> _Your task_: Look over the lines below. Report each one that includes the string "pipeline".

> _Records excerpted from a collection_:
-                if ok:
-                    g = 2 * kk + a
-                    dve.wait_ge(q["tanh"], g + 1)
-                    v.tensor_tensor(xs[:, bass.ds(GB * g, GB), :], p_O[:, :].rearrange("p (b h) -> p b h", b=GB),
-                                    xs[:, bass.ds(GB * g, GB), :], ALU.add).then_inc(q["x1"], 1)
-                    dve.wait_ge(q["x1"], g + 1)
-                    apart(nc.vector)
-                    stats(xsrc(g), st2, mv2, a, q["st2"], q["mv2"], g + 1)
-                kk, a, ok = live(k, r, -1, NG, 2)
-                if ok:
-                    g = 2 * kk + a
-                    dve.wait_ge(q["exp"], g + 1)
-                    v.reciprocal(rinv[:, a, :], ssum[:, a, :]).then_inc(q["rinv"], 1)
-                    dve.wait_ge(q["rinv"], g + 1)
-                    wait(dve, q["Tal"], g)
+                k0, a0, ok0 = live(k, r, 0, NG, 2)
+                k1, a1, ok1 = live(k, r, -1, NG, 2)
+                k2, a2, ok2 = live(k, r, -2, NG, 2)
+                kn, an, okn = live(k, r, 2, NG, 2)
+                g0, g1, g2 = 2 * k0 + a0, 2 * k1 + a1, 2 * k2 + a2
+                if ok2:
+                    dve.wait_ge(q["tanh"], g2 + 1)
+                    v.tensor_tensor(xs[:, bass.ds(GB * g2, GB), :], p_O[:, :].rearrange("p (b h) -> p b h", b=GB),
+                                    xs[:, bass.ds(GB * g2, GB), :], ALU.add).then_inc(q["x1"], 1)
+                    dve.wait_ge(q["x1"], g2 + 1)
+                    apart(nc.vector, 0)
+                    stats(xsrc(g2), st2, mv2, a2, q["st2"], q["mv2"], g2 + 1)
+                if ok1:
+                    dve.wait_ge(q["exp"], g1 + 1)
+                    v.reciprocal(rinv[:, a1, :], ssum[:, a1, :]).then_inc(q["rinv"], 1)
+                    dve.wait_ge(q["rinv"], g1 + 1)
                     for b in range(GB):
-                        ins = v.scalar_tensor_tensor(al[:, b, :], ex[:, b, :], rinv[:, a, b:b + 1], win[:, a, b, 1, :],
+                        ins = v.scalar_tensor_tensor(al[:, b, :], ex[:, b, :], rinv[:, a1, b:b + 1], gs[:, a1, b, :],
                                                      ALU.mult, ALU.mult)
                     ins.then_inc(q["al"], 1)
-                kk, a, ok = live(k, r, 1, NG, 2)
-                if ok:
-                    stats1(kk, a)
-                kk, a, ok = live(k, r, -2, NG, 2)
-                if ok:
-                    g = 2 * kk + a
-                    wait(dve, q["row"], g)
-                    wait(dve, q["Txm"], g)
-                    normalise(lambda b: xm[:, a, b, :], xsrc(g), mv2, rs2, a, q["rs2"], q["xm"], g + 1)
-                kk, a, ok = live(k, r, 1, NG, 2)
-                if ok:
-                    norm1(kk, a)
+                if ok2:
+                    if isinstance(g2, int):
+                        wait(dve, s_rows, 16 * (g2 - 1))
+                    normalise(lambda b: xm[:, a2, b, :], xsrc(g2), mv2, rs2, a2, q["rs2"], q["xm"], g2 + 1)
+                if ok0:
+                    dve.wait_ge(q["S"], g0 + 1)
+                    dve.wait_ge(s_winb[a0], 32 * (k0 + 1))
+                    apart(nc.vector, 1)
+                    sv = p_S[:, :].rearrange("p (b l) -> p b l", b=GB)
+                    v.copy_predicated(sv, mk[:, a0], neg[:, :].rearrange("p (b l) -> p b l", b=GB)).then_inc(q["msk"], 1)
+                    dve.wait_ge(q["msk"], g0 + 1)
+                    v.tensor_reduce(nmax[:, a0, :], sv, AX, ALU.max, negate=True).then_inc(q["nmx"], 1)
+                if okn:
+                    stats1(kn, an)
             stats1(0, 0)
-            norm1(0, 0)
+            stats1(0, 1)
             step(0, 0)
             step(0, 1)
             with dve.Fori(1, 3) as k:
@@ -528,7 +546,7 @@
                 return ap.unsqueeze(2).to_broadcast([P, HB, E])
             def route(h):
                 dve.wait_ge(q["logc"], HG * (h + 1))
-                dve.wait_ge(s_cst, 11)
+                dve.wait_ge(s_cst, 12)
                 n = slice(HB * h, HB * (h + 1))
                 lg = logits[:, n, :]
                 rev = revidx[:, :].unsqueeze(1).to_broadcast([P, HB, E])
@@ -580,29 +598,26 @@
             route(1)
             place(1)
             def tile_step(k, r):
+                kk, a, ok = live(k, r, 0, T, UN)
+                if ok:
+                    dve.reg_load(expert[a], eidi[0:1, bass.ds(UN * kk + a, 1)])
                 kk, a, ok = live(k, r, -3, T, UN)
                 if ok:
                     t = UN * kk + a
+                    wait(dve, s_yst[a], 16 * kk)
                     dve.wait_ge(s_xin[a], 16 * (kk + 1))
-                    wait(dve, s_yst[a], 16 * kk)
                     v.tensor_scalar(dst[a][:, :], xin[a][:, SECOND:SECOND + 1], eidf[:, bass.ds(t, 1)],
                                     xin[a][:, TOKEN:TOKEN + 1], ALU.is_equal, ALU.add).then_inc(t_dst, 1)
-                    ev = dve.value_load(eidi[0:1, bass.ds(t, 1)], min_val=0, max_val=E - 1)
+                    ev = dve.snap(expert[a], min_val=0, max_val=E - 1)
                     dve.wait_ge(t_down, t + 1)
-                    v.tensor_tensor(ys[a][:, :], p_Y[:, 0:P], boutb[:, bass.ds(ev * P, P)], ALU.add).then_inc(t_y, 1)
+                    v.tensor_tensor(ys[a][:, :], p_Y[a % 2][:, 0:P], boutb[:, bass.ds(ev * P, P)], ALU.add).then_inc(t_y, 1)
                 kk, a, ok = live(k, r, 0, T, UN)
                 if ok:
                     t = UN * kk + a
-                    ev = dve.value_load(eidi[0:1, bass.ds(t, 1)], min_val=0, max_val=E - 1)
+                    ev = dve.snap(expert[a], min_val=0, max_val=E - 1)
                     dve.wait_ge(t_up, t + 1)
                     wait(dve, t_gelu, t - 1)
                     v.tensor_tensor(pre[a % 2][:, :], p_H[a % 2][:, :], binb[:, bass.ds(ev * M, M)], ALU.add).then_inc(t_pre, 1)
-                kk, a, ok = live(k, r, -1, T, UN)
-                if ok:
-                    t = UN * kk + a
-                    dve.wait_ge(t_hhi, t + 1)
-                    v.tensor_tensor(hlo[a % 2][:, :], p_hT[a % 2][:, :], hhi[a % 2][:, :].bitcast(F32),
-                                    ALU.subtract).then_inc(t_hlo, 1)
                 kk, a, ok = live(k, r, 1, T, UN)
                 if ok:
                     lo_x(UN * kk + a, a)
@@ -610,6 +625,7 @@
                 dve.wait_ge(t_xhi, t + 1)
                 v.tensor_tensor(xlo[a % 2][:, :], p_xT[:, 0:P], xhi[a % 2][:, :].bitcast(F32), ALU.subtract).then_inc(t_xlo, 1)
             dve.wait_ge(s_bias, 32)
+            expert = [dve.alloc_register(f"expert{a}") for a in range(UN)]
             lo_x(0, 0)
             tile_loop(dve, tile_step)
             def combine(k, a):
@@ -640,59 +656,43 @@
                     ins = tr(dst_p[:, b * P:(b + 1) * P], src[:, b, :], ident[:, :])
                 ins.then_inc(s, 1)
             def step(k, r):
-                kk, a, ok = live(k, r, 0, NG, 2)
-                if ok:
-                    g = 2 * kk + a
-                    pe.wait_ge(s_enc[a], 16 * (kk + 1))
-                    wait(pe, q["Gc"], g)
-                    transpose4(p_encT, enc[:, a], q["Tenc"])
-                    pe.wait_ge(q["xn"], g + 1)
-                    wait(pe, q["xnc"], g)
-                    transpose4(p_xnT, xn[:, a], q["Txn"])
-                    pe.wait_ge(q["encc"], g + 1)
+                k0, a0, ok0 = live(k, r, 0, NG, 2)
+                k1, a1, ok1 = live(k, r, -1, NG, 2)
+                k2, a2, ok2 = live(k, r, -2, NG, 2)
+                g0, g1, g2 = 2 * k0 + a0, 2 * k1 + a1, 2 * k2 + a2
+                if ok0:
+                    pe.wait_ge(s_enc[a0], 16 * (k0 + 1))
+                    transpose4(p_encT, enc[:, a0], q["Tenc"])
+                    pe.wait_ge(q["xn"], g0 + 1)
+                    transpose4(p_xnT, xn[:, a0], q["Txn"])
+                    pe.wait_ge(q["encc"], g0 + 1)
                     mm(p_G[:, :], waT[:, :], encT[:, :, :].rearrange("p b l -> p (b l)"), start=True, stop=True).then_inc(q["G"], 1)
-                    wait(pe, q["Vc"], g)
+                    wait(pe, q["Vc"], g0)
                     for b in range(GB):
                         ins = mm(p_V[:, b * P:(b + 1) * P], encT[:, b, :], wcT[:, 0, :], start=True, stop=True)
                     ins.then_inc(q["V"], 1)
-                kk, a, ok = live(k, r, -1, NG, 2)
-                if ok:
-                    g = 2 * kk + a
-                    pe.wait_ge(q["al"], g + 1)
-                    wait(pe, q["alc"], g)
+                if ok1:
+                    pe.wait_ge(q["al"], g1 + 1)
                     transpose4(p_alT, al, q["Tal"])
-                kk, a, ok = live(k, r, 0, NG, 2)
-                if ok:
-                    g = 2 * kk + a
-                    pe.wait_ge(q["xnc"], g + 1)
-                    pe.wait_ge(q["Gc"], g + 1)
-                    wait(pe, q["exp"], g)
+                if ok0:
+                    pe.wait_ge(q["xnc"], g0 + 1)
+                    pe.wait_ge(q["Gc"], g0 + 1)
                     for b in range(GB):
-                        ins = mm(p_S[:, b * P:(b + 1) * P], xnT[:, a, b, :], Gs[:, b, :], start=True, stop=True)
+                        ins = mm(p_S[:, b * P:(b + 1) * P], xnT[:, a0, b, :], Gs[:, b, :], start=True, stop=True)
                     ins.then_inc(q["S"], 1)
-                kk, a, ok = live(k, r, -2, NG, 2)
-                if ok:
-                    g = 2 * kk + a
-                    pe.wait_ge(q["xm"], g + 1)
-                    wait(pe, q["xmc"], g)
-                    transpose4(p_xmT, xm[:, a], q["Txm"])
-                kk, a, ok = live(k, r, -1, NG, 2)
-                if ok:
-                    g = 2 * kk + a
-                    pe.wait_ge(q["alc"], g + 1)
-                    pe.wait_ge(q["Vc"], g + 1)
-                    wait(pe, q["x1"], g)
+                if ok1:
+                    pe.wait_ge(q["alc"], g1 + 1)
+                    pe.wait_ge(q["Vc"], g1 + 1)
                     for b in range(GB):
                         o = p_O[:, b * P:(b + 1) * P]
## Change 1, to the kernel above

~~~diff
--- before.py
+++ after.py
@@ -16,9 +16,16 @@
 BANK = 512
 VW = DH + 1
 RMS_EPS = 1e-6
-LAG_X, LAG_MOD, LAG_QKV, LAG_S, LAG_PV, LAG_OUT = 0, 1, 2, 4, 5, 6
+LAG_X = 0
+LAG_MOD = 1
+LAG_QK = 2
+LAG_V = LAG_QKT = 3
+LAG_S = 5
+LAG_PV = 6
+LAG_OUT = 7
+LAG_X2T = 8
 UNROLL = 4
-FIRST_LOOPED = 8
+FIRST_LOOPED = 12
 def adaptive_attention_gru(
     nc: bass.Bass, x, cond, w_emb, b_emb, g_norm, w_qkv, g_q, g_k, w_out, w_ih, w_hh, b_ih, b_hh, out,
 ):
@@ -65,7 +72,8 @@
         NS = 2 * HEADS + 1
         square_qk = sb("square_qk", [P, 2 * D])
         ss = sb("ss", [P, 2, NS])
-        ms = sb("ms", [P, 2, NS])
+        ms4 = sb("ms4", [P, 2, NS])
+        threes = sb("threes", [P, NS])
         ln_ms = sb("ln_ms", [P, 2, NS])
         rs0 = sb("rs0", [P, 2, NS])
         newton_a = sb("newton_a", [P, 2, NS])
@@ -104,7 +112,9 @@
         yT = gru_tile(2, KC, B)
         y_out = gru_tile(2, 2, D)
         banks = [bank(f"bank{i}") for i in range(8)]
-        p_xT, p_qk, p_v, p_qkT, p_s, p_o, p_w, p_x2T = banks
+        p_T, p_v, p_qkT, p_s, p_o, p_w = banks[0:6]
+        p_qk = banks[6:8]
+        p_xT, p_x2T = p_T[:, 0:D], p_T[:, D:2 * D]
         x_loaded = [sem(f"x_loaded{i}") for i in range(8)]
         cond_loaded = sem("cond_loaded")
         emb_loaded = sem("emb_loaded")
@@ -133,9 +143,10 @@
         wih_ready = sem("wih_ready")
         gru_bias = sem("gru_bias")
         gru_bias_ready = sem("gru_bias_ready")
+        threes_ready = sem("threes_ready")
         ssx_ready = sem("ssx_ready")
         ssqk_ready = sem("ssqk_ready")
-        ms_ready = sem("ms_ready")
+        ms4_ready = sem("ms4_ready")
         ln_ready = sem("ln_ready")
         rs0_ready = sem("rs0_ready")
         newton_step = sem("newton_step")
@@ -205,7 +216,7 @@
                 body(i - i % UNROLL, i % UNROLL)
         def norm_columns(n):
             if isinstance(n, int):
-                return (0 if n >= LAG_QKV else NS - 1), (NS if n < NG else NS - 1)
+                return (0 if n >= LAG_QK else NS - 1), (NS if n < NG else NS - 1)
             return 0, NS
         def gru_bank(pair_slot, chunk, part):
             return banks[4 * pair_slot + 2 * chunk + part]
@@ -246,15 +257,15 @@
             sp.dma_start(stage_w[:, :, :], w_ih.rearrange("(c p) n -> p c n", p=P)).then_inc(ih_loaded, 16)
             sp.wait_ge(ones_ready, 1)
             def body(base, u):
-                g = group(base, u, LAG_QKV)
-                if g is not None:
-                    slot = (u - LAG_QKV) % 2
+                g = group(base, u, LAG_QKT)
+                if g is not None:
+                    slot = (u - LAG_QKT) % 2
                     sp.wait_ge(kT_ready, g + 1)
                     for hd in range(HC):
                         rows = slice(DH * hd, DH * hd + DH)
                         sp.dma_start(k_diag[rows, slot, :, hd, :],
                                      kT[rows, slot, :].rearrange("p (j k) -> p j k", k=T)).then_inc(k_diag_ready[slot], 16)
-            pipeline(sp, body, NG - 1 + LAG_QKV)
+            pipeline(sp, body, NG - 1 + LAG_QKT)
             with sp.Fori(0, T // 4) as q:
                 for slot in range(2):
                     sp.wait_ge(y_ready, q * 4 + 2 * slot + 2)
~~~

> _Answer space_:
-            pipeline(sp, body, NG - 1 + LAG_QKV)
+            pipeline(sp, body, NG - 1 + LAG_QKT)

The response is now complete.